SHARE Sharing in Virginia’s grief

This newspaper's lead story Monday was about how, in the wake of a mass shooting at Trolley Square last February, a majority of Salt Lake residents believe their city is less safe than a decade or two ago. That perception is wrong. In reality, the crime rate is down over that time in nearly every category.

But the perception reflects an understandable, and not altogether unfounded, feeling of unease. The tragic mass killing at Virginia Tech on Monday underscores that unease. When people face the possibility of encountering senseless and random violence at schools or shopping malls — places where they are accustomed to feeling safe — that has a tangible impact on the overall feeling of security in a community.

Because of what happened at Trolley Square, the people of the Wasatch Front should feel a special connection with the people in and around Blacksburg, Va., where at least 32 people died Monday in two separate shooting incidents. Such a random and meaningless act produces a type of sadness that permeates an entire community. Grief is multiplied as each death touches the lives of friends, parents and other relatives.

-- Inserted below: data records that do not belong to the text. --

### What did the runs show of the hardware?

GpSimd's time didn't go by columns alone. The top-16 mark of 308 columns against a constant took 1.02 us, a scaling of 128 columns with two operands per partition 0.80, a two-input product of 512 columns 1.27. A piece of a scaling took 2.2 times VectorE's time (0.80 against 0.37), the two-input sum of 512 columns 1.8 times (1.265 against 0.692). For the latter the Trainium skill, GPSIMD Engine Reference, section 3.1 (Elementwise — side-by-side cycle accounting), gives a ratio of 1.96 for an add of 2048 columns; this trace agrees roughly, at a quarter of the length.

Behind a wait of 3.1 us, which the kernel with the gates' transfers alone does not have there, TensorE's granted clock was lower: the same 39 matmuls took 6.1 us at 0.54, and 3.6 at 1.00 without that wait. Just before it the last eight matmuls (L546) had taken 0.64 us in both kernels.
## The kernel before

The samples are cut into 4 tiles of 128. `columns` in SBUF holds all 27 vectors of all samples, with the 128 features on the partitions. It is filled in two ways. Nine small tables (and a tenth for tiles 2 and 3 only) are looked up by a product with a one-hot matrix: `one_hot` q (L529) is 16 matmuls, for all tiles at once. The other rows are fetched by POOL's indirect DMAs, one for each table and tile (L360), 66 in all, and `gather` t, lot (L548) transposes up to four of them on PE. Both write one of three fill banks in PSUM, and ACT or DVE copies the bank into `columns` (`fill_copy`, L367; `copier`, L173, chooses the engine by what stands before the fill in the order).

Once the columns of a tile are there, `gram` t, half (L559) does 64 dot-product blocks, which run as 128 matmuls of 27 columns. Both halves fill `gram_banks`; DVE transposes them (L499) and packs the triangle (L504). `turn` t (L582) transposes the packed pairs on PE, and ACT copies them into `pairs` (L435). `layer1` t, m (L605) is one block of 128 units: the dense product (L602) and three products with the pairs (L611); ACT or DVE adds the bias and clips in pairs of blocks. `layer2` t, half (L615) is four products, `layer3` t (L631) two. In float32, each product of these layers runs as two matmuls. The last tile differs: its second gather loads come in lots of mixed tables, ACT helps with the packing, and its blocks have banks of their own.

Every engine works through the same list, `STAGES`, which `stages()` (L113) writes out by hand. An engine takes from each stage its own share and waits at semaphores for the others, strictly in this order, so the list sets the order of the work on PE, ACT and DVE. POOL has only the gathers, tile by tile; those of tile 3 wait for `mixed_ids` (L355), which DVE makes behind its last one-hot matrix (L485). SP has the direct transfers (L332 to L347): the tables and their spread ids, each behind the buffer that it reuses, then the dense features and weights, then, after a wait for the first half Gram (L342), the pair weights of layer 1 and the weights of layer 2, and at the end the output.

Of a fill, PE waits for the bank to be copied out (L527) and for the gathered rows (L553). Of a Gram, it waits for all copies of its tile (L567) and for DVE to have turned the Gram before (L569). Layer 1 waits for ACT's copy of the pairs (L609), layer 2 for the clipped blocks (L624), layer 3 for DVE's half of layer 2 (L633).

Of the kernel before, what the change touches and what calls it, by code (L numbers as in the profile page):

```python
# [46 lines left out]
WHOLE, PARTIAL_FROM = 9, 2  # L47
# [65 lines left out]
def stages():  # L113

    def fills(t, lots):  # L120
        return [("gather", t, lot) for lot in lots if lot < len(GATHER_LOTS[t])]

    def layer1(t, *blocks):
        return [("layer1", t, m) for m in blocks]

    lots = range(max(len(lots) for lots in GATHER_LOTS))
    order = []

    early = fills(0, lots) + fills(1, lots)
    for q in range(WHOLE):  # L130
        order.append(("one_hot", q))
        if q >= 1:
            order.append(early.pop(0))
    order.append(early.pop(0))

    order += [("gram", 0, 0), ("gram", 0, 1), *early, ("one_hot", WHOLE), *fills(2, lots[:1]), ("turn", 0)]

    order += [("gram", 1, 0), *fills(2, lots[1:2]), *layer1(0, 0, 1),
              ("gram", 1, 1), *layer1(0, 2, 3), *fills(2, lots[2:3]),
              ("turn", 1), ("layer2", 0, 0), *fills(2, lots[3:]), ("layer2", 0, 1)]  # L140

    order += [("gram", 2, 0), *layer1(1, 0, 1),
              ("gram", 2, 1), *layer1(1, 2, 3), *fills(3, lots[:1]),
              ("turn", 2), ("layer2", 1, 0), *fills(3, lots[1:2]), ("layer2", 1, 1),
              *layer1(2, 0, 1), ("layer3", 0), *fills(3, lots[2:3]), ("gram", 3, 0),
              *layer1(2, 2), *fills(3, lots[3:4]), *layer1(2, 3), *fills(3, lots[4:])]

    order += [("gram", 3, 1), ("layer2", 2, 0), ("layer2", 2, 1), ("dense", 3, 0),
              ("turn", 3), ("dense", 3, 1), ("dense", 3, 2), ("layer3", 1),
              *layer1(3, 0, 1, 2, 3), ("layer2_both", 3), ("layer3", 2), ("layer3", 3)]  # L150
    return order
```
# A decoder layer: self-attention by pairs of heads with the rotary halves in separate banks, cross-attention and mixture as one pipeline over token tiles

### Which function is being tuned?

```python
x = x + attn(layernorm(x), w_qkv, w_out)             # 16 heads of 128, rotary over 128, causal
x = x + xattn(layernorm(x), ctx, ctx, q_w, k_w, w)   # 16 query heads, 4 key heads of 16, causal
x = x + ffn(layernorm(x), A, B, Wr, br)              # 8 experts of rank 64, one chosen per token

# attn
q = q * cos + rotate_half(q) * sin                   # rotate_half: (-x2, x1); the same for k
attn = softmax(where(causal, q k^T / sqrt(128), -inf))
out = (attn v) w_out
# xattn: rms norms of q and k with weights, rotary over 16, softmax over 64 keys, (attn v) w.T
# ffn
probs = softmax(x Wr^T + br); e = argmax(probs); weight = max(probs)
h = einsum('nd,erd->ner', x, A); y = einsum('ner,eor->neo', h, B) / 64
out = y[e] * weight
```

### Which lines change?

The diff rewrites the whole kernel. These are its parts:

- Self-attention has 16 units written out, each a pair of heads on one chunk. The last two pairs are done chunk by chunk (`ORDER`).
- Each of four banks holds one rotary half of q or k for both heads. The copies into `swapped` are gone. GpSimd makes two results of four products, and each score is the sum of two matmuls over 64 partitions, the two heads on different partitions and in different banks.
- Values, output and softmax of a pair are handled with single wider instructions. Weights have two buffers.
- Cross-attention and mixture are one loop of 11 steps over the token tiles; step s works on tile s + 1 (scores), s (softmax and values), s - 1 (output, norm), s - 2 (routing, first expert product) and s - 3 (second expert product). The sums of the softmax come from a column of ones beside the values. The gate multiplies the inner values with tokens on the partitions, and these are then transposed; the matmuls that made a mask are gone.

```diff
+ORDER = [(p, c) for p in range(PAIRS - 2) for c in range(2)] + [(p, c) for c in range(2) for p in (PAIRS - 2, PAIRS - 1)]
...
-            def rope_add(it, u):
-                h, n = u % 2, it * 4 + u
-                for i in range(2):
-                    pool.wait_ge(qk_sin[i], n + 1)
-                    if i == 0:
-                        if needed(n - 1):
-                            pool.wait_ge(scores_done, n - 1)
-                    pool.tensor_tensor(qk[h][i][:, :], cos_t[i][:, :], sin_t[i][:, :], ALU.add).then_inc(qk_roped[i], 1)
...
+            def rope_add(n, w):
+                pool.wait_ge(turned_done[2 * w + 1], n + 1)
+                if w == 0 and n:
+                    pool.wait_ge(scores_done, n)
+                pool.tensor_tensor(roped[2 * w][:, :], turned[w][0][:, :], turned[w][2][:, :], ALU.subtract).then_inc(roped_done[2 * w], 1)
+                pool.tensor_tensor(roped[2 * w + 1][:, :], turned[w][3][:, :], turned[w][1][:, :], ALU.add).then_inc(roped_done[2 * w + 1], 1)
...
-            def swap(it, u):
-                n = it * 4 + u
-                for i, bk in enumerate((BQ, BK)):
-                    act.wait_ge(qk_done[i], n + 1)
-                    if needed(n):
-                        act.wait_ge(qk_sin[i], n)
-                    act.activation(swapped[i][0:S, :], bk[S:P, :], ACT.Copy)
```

The tragedy is especially compounded when victims are young and preparing for a life full of promise. Just as many people today approach Trolley Square with a different feeling than before, it is doubtful Virginia Tech, a proud campus founded in 1872, will be able to resume a normal pattern of life for a long time.

So many questions remain unanswered. A lot of them center on police, who were criticized Monday for not locking down the campus during the two hours between the first shooting at a dorm and the second, massive attack in a classroom. But as folks here know, a lot of questions — particularly the big ones about the shooter's motives — are extremely difficult to answer. And, no matter what the answer, it never could dry the tears or comfort the grief.

There is sad irony in the fact that, at a time when so many brave Americans are dying abroad to keep terrorists from striking here, some people here are choosing to commit crimes that, even if not related to al-Qaida, can be described only as terrorism. This nation, for some reason, seems to produce a steady stream of senseless mass killings at random locations.

Like any terrorism, that sort of thing can spread a feeling, despite what crime statistics say, that things are unsafe.